Run Traceability
When the LLM decides that answering your query requires using one or more agent tools, a run is created and associated with a unique run_id.
You can retrieve the full trace of that run (step-by-step) using the /chat/run/{run_id} endpoint. This lets you inspect exactly how the agent executed your request: which tools were called, what inputs they received, what outputs they produced, and whether they succeeded.
This is especially useful for:
- Debugging or auditing agent behavior.
- Understanding the sequence of actions taken by your agent.
- Retrieving any artifacts (like images or scripts) generated during the run.
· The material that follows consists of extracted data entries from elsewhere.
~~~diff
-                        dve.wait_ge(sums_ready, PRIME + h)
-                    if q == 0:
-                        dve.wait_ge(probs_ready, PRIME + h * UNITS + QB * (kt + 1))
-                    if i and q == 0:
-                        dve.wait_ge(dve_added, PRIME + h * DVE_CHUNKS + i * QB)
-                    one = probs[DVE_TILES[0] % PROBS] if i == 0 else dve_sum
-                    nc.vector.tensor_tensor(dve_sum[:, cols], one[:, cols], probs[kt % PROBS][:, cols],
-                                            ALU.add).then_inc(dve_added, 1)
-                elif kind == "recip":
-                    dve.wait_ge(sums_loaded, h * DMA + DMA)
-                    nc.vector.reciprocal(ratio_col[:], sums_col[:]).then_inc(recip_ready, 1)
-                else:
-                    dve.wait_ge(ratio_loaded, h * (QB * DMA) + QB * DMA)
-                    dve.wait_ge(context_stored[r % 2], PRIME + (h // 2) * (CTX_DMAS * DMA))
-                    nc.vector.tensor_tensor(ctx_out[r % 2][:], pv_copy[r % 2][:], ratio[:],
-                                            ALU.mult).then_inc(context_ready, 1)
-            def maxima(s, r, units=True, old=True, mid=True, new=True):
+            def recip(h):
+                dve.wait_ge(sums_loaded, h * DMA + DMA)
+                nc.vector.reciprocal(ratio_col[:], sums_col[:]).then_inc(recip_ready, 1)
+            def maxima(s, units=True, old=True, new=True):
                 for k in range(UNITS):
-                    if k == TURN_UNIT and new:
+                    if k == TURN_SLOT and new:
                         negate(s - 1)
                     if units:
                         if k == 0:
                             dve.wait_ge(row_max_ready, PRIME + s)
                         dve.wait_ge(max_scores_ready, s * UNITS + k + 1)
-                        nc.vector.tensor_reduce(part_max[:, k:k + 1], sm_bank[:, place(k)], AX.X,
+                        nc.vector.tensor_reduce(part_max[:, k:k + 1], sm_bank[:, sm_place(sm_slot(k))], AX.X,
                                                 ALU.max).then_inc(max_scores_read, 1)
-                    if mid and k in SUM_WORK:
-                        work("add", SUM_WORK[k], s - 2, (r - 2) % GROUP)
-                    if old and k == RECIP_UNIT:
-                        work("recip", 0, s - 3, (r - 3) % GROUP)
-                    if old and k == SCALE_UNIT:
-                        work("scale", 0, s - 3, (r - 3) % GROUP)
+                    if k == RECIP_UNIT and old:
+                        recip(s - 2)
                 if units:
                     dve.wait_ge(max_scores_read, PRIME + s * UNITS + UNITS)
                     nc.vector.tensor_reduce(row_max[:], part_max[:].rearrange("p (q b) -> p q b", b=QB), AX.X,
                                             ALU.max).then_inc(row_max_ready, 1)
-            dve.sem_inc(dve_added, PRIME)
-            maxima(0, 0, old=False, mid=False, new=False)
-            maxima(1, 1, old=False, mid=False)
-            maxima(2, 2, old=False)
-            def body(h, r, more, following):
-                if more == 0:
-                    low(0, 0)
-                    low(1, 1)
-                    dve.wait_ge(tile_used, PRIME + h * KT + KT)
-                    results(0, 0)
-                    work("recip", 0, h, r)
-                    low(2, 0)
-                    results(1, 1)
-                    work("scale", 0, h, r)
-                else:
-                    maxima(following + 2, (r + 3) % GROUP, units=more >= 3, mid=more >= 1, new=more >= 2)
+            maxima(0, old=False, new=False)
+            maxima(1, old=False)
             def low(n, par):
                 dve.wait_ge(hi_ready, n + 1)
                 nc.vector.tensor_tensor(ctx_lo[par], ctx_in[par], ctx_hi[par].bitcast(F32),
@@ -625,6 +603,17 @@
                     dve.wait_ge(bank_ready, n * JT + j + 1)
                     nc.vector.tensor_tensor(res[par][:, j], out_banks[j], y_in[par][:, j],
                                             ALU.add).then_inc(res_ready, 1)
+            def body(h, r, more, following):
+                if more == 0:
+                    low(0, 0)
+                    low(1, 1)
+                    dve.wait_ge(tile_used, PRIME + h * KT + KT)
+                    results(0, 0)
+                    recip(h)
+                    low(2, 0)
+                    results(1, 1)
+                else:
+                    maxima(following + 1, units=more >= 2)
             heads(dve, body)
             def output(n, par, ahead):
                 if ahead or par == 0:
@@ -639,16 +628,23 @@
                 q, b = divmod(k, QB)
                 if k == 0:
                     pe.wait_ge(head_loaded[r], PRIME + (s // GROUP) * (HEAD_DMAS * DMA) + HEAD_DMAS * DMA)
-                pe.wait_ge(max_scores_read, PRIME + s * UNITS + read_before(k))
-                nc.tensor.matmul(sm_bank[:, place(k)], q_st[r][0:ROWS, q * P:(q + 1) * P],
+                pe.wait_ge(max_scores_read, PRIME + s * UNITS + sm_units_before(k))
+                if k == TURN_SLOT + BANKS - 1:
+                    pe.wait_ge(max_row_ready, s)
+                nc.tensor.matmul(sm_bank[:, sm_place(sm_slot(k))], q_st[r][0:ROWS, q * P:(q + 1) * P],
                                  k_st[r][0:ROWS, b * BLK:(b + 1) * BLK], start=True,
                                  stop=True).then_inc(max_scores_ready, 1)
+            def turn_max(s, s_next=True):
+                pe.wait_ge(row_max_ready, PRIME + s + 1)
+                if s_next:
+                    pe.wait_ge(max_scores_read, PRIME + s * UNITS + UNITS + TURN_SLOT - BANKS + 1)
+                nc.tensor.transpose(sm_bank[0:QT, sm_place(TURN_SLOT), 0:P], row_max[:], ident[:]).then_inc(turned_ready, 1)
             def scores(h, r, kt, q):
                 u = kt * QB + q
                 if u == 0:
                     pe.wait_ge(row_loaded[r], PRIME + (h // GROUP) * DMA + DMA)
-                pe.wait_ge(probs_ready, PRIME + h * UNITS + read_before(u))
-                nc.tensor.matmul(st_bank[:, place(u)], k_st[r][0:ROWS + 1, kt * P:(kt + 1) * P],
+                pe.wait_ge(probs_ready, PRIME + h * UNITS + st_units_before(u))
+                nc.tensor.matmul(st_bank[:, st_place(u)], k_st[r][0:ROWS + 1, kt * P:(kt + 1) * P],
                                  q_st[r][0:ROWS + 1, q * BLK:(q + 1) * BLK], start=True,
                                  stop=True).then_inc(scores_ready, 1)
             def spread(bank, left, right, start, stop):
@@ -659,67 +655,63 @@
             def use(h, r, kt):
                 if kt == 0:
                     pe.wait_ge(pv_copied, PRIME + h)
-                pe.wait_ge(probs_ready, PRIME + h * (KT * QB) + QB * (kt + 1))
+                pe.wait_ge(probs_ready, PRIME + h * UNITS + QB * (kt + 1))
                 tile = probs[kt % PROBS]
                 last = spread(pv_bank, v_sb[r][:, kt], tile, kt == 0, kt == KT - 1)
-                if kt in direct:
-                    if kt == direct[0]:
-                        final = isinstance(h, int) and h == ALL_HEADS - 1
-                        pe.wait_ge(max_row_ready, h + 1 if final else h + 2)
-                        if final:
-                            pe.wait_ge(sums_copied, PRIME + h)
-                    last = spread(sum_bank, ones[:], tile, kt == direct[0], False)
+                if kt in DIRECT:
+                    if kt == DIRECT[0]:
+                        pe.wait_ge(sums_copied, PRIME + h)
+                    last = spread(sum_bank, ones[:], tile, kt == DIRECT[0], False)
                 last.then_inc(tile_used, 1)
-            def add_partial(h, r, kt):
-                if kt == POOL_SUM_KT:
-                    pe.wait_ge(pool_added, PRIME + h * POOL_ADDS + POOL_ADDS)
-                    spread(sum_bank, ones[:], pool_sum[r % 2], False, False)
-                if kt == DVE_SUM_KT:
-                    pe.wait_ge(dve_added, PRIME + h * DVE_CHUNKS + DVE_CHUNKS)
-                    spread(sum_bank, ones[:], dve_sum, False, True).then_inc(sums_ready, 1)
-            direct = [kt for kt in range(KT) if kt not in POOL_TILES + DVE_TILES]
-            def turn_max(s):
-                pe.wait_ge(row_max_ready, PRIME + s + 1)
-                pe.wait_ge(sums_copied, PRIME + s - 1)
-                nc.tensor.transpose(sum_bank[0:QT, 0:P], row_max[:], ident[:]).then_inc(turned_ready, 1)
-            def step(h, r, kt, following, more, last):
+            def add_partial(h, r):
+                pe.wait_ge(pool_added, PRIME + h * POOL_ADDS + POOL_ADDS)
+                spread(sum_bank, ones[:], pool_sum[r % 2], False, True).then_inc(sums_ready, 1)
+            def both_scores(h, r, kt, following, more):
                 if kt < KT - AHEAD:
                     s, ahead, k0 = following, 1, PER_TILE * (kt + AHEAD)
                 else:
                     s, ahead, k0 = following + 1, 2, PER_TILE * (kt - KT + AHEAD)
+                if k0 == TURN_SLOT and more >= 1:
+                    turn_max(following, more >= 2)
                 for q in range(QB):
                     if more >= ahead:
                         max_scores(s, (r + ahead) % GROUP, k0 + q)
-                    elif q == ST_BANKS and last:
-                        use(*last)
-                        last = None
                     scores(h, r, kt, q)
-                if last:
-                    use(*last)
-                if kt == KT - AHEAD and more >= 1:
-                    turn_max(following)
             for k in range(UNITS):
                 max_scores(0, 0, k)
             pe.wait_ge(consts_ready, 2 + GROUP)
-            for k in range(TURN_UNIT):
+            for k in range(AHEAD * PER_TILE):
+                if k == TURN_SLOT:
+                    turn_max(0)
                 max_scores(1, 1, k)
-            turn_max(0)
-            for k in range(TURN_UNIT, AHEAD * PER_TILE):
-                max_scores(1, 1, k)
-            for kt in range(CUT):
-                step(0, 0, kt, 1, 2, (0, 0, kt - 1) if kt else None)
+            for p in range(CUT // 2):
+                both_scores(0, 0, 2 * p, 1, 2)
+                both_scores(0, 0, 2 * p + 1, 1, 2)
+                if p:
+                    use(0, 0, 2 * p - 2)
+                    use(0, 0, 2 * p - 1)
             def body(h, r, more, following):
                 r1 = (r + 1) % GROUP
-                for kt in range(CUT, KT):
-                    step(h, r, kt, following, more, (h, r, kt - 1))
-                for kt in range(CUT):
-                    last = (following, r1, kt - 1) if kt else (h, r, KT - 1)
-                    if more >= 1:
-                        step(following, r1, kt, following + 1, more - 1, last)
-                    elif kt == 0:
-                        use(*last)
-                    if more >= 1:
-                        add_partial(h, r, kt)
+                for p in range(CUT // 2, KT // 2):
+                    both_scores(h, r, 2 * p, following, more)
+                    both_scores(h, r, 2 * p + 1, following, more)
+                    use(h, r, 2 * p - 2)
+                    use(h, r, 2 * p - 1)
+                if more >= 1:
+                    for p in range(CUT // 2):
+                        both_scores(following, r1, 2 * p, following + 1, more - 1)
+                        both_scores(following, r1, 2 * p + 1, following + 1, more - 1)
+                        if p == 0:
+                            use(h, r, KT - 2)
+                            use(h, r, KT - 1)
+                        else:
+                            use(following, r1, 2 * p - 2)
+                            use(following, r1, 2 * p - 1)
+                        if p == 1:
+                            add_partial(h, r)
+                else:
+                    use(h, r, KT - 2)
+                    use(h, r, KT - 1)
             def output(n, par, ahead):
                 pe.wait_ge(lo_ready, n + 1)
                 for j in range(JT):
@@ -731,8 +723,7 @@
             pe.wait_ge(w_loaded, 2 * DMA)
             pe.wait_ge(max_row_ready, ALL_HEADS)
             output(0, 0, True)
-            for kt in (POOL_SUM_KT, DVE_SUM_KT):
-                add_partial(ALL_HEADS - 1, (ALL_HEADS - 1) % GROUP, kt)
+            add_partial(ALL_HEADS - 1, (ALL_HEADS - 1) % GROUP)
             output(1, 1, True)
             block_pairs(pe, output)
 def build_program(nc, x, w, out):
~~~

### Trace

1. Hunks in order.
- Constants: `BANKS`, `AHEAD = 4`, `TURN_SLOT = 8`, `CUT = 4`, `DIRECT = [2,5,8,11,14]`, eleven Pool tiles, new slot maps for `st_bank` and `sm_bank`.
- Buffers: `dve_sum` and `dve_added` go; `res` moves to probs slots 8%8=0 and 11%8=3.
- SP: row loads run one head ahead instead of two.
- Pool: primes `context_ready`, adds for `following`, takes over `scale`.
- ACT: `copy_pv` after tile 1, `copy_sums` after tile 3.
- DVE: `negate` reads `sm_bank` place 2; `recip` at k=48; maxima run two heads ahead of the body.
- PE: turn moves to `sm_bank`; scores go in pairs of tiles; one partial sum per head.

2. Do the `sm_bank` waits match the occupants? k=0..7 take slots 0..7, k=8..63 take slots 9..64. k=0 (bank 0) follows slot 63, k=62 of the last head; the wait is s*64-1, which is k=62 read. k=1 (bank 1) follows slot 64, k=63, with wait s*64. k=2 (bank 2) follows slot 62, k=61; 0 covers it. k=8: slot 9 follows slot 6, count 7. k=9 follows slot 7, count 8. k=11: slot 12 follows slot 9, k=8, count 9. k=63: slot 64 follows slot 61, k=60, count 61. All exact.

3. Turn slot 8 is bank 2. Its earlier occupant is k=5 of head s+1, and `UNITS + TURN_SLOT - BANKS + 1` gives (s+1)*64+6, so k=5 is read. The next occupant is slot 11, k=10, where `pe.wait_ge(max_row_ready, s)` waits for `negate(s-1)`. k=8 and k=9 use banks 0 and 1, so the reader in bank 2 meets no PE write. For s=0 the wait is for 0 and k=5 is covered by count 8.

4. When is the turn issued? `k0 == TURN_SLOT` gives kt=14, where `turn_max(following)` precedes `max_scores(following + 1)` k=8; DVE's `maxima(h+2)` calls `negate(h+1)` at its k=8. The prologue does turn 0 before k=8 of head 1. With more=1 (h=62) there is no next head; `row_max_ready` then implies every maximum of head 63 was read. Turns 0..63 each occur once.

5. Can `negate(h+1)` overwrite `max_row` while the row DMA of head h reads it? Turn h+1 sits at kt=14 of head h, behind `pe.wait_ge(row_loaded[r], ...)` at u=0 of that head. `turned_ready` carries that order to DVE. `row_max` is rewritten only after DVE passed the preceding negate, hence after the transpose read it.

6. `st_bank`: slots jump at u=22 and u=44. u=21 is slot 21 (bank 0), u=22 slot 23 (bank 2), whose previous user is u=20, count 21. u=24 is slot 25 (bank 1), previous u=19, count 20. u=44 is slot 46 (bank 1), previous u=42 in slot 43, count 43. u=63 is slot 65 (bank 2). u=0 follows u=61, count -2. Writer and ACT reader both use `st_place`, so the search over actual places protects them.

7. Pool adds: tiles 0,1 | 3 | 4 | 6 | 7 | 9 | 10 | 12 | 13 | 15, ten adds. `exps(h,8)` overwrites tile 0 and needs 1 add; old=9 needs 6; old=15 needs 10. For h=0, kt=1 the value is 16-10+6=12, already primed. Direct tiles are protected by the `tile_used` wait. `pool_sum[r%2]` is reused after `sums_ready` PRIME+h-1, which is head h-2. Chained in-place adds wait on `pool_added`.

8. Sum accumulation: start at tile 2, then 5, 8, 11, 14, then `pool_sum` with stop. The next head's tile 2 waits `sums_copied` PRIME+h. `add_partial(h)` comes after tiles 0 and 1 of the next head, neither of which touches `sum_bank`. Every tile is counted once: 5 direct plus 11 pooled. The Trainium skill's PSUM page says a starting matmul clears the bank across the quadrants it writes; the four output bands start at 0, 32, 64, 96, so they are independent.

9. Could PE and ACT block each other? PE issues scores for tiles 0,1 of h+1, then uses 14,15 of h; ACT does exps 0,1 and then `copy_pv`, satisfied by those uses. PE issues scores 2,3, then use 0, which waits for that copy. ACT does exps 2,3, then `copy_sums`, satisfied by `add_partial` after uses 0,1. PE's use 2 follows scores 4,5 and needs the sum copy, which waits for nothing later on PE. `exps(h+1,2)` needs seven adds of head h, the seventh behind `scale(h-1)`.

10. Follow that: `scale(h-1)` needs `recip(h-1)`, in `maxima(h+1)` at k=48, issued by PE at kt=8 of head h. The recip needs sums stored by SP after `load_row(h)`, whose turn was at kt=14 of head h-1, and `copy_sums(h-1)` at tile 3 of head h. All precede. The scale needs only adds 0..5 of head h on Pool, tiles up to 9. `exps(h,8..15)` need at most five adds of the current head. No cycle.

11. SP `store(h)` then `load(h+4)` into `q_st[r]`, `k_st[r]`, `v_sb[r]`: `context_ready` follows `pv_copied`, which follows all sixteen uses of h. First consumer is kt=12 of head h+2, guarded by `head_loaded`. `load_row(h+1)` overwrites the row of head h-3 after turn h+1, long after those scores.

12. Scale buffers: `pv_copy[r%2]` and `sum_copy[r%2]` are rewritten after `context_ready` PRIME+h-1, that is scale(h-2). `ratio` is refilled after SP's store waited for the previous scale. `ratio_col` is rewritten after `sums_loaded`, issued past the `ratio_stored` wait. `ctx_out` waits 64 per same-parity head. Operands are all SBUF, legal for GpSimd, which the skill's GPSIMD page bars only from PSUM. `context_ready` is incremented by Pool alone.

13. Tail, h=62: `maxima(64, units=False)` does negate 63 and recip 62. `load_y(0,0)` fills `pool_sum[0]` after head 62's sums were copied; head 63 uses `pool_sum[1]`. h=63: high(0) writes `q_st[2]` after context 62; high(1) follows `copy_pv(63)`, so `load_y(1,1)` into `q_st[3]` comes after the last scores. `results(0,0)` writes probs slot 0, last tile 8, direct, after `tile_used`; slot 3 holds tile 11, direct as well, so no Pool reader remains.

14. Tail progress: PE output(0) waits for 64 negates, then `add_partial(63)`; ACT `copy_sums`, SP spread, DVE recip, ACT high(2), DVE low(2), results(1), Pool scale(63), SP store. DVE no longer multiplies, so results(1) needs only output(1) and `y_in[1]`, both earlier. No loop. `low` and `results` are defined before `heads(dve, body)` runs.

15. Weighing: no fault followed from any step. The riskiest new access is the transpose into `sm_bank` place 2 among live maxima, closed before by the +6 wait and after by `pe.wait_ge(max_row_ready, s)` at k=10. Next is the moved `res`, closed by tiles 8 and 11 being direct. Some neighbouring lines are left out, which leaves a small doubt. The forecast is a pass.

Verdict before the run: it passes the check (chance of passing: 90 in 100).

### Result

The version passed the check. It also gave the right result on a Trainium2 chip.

- Sharing a transparent report of what happened during an automated workflow.
Retrieve Run Metadata
GET /chat/run/{run_id}
Fetches the full trace of a run, including every step.
Response Example
Below is a sample response with multiple steps. Each step shows:
- The tool (
agent_name) used. - Its
status(e.g., ok, failed). - The
inputit received. - The
outputit produced (including artifacts if any). - When it was executed (
created_at).
{
"status": "ok",
"data": {
"steps": [
{
"step_id": 1,
"agent_name": "find_metadata",
"status": "ok",
"input": {
"user_question": "Query Inc's best selling products"
},
"output": {
"data": [
[]
]
}
},
{
"step_id": 2,
"agent_name": "execute_sql",
"status": "ok",
"input": {
"generated_sql": "SELECT ..."
},
"output": {
"row_count": 5,
"rows": [
{ "name": "Optimize Enterprise Schemas", "total_quantity_sold": 189 },
...
]
}
},
{
"step_id": 3,
"agent_name": "create_graph",
"status": "ok",
"input": {
"sql_results": "[...]",
"chart_spec": "{...}"
},
"output": {
"data": "Image created successfully.",
"artifacts": [
"tmp/image/...png",
"tmp/script/...py"
]
}
},
{
"step_id": 4,
"agent_name": "final_response",
"status": "ok",
"input": null,
"output": {
"content": "Here is the pie chart showing Query Inc's best-selling products: …"
}
}
]
}
}
Understanding the Output
Each step represents a single action (tool call) taken by the agent.
Step-by-step breakdown:
find_metadata
- Looks up metadata relevant to the query in your virtual data lake(s).
- Input: user's question.
- Output: information and schema of relevant datasets.
execute_sql
- Runs the SQL generated from metadata lookup.
- Input: SQL query.
- Output: query result rows (with optional row count).
create_graph
- Visualizes the results in a chart.
- Input: SQL results + chart specification.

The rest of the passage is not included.